Van a ungir el cadáver con sus manos las mujeres, ahogando sus plañidos, no están todos los ritos conseguidos y piensan que los riesgos no son vanos.
Al llegar al sepulcro se asombraron por encontrar la piedra removida y a un ángel que les dice: No está aquí.
Alteradas, corriendo, se alejaron con el alma exaltada, conmovida, a ver entre los vivos al Rabbí.

Jesucristo se muestra a las mujeres, les anuncia su marcha a Galilea, que lo digan sin miedo a la asamblea, allí se informarán de sus poderes.
Todos dudan, pues son los pareceres femeninos, y su dolor sortea, con locas fantasías, la marea de impaciencias, deseos y quereres.

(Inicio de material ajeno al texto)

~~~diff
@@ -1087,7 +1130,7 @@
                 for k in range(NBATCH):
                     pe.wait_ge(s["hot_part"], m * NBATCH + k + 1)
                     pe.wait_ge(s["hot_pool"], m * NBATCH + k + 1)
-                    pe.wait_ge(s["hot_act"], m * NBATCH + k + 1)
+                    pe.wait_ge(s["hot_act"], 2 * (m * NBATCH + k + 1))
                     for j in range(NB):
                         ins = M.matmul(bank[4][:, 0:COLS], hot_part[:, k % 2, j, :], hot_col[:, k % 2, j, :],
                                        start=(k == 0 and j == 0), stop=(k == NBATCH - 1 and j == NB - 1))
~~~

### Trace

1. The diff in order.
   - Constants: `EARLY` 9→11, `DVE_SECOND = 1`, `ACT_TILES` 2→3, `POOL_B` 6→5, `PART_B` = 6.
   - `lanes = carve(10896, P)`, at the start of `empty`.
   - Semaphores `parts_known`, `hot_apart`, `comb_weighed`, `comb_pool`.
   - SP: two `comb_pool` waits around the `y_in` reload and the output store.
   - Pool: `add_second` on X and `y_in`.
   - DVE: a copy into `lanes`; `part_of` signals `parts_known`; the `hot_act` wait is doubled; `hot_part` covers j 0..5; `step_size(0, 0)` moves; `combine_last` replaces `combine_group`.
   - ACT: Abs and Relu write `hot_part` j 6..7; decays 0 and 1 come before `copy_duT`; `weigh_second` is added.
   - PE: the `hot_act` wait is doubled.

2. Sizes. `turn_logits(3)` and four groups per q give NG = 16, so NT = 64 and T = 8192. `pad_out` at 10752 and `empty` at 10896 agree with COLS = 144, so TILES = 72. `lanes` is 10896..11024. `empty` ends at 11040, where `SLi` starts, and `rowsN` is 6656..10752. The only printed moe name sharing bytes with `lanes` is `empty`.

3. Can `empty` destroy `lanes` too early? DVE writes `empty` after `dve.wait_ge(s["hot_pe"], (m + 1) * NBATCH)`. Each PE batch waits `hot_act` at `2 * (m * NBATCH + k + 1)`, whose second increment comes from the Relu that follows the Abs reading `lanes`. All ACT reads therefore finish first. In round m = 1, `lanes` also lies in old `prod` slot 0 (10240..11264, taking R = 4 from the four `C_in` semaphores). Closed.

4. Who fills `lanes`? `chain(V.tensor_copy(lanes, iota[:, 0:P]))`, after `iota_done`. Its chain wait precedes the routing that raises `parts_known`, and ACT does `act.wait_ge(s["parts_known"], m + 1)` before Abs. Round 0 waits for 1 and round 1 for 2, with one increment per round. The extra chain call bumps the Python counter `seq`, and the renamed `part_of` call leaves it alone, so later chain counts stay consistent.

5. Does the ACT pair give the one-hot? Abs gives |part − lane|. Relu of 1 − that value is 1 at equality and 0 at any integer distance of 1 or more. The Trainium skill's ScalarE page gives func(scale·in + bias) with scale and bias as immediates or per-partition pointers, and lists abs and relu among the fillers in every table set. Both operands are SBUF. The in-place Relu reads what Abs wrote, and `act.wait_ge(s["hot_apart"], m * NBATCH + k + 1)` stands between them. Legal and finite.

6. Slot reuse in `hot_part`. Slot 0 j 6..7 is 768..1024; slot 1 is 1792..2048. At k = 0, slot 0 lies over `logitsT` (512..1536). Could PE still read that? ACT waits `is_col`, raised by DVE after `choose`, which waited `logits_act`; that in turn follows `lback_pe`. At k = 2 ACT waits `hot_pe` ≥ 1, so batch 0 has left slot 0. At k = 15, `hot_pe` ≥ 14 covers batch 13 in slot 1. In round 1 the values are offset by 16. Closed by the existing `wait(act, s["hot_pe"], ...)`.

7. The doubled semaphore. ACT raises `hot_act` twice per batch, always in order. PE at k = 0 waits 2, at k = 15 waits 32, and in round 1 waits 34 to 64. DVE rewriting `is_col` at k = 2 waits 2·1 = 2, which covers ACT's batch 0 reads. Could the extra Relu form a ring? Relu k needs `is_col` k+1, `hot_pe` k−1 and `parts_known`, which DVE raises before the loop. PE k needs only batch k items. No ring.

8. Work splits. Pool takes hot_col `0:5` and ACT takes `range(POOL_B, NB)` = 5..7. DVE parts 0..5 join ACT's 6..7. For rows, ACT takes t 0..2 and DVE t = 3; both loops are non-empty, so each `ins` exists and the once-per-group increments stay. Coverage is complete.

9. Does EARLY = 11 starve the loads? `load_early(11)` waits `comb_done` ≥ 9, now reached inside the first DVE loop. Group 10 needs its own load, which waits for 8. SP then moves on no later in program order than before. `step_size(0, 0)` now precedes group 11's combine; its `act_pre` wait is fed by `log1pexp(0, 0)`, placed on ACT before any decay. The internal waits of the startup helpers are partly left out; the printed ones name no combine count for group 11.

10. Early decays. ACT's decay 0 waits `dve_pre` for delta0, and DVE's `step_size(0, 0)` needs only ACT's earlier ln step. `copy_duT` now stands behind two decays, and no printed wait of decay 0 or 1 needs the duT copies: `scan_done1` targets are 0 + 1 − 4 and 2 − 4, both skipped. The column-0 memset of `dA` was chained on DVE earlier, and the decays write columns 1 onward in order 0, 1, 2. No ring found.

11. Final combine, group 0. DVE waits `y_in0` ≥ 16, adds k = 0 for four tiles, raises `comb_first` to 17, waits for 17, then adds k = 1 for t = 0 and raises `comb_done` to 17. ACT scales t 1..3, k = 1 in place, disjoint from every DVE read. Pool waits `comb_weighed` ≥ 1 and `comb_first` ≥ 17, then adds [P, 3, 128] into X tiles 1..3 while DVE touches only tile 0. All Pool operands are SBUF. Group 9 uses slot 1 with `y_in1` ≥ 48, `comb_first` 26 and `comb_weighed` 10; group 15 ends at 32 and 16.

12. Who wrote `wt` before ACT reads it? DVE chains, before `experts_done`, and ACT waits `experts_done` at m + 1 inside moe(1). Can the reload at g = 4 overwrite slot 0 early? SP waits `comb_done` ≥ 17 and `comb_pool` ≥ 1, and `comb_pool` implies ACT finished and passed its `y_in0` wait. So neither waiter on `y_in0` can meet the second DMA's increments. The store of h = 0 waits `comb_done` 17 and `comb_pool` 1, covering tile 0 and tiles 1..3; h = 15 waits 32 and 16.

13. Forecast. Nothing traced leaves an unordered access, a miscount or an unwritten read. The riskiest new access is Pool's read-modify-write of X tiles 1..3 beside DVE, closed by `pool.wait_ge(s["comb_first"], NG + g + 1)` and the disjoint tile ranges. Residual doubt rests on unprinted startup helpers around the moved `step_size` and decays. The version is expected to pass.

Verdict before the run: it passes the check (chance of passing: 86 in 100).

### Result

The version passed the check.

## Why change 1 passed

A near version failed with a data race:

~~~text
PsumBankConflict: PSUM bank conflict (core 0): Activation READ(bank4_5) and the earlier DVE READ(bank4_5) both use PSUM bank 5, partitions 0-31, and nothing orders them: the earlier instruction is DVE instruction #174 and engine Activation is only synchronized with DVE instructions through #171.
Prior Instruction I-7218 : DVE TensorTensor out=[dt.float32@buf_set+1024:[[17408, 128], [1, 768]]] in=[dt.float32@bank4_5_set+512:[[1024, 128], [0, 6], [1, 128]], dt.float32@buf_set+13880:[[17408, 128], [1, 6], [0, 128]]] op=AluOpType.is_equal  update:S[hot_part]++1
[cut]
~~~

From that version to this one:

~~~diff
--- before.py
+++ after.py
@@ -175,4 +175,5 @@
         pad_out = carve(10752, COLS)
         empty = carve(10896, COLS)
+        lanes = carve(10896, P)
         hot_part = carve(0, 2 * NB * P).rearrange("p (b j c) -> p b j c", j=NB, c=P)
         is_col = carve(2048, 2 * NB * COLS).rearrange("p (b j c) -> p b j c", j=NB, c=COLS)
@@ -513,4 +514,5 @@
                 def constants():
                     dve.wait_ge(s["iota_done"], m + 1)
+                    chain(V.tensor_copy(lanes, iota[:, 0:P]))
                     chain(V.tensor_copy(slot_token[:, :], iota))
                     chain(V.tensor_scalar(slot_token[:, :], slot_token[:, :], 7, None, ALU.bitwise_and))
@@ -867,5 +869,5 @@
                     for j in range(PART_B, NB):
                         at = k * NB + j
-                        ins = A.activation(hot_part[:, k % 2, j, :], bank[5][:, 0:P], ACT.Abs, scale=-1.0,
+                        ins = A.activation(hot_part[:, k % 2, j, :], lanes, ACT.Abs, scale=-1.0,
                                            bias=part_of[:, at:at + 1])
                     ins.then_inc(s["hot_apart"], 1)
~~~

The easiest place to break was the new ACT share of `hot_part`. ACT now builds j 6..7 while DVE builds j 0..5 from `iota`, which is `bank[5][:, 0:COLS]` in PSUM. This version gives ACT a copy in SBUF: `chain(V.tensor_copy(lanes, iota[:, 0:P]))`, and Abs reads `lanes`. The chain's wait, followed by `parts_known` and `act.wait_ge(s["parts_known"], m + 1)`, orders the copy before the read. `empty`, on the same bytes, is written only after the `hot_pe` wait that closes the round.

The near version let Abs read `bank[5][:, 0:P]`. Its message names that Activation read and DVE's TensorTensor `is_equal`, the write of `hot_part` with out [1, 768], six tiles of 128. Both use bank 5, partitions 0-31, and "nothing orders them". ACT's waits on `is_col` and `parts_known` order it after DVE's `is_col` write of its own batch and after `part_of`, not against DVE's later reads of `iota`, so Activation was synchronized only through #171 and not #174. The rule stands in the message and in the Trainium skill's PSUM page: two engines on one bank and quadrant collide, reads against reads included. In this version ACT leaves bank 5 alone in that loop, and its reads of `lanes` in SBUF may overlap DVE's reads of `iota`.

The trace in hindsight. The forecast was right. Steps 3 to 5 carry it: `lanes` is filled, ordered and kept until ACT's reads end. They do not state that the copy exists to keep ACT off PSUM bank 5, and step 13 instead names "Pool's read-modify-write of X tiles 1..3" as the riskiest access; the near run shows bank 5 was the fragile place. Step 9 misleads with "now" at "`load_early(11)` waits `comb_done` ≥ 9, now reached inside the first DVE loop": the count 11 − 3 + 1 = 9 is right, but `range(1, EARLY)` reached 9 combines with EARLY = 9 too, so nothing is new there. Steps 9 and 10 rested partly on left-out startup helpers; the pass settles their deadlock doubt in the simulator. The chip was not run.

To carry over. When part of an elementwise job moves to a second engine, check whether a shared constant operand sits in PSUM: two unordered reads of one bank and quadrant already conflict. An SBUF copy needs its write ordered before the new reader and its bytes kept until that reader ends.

Juan y Pedro deciden comprobarlo. Allí estaban los lienzos recogidos y el sepulcro vacío, abandonado.
Los soldados dispuestos a velarlo huyeron del lugar, despavoridos, ¡el Mesías había resucitado!.
 Los once a Galilea se encaminan al cerro que Jesús les ha indicado, cuando le ven venir, resucitado, ante su gloria espléndida se inclinan.
Cuarenta días junto a Él se hacinan, les promete que siempre irá a su lado, que no teman, poder le ha sido dado, sus palabras la inmensidad dominan.
Su mandato es que vayan por el mundo bautizando en la Santa Trinidad y salvando a las almas en su nombre.
Enviará al Espíritu fecundo que con sus siete dones da la paz y diviniza el ámbito del hombre.